The Northern Emporium project aims to explore the evolution and dynamics of the earliest urban network in Scandinavia and the transition to the maritime-based network society in the Viking Age. It issues from new, significantly improved data based on a comprehensive, stratigraphic excavation of settlement and workshop layers in a central part of the earliest Ribe, one of the richest archaeological sites of the North Sea trading world, which emerged in the eighth century CE.
Urbanism, commercialization and globalization
The general culture-historical aim of the project is to shed light on urbanism as a network dynamic, and the significance of events, conflicts and flows on economic and cultural processes. This will be done through a High-Definition archaeology, which will clarify the change of the site and its connections as well as the possible dynamics behind these, cf. the approach propagated by the Danish National Research Foundation’s Centre of Urban Network Evolutions (UrbNet), reflecting its status as one of the three field-archaeological focus projects of the centre.
The analytical aims of the project focus on the interrelationships between processes and actors in urbanization, the scope and organization of commercial exchange, and the dynamics and impact of global flows. A combination of detailed data on context and chronology with a programme of scientific analysis on find materials aims to determine how – and to what extent – urban networks catalysed societal and environmental expansions and crises in the Nordic world on the threshold to the Viking Age.

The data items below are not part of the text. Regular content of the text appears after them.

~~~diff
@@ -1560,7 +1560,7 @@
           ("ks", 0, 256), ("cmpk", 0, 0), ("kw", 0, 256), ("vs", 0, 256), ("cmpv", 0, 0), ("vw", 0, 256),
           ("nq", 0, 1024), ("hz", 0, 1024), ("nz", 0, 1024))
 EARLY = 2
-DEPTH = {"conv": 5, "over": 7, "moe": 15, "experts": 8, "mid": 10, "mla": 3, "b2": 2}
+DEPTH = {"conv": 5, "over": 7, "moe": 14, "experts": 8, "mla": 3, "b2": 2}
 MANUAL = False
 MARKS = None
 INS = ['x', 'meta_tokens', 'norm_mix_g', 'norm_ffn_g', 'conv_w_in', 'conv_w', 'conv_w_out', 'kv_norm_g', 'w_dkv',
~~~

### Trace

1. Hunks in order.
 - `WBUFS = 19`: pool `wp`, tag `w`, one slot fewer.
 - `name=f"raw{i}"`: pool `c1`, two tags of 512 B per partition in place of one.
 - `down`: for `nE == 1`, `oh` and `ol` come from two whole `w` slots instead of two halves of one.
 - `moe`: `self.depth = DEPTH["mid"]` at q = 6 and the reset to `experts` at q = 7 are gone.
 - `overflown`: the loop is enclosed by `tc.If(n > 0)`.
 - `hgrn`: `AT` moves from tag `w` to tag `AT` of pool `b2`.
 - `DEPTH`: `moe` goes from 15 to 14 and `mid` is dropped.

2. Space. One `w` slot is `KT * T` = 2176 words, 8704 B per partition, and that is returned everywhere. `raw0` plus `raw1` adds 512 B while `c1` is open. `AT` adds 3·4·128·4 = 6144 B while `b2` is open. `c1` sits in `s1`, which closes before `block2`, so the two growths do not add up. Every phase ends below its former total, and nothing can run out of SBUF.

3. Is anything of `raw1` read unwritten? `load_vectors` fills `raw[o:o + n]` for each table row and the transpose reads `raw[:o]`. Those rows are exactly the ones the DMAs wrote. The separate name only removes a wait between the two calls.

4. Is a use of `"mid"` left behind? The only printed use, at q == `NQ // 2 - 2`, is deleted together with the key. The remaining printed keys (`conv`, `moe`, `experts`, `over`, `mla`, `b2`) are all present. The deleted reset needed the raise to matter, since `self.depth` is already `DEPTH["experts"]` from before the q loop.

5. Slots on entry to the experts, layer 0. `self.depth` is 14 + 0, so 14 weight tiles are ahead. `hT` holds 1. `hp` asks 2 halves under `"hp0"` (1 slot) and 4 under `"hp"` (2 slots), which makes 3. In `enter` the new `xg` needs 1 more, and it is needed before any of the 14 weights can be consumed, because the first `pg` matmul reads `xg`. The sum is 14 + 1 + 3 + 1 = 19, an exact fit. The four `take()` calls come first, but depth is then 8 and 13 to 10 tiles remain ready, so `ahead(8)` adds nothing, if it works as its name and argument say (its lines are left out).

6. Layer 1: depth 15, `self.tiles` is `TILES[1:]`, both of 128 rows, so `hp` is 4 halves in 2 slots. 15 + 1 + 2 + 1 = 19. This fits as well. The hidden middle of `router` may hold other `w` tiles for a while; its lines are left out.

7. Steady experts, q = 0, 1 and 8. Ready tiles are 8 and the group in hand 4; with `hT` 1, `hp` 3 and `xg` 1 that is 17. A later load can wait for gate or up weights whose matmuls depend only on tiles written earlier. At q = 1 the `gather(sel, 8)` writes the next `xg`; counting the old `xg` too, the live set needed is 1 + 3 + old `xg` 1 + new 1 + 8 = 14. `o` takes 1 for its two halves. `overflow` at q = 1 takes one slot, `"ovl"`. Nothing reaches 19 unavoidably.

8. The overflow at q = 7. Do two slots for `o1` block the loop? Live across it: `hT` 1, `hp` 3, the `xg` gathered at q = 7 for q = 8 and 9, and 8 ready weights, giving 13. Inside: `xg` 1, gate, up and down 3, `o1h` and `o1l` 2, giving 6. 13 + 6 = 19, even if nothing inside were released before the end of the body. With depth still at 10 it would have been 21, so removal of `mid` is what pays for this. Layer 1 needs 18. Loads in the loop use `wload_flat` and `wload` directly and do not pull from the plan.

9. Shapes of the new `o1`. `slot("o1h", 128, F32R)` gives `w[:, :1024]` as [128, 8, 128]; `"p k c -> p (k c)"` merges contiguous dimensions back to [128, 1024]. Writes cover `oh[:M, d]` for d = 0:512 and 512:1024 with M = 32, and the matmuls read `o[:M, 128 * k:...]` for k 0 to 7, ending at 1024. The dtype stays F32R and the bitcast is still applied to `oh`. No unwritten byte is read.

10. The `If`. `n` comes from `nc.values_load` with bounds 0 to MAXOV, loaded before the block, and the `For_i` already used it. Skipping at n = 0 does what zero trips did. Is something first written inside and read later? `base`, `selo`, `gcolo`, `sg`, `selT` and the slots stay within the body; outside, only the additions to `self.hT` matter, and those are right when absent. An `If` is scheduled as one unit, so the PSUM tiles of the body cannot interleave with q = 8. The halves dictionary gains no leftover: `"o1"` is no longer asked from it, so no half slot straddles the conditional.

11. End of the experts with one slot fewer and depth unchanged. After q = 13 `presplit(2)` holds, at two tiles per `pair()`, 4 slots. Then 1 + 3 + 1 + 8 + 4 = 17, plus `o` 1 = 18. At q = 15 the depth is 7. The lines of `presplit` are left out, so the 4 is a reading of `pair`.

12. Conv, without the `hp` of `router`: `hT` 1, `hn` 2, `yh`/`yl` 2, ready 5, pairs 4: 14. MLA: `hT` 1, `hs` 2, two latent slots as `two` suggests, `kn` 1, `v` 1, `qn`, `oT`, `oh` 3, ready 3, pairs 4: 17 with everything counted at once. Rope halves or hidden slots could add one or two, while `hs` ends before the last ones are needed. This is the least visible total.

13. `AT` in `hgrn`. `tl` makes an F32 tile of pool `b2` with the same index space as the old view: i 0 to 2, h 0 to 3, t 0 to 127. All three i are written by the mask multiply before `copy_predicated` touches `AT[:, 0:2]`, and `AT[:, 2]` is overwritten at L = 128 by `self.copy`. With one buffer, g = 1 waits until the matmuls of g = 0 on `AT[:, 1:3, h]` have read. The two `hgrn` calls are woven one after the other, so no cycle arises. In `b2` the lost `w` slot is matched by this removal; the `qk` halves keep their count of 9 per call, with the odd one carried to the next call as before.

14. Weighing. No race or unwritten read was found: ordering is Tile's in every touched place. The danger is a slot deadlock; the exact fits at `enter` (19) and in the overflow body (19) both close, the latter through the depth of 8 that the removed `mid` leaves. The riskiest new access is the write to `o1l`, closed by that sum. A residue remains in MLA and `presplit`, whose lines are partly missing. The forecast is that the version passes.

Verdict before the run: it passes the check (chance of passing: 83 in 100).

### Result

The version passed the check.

High-definition excavation and dynamic documentation
The excavation will cover two plots and adjacent street-front in order to elucidate questions regarding the nature and the development of the settlement. The project will apply a combination of consequent stratigraphic excavation and integration of High-Definition methods from the natural sciences (e.g. geochemical element analysis, dirt DNA, proteomics, micromorphology), in order to yield new knowledge about culture-historical problems. Furthermore, the documentation of the excavations will seek to implement dynamic digital methods and on-site recording.
The Northern Emporium project is an archaeological research project funded by the Carlsberg Foundation (Semper Ardens Fellowship). The project is affiliated to Centre of Urban Network Evolutions (UrbNet) at Aarhus University and carried out in close collaboration with Museum of Southwest Jutland.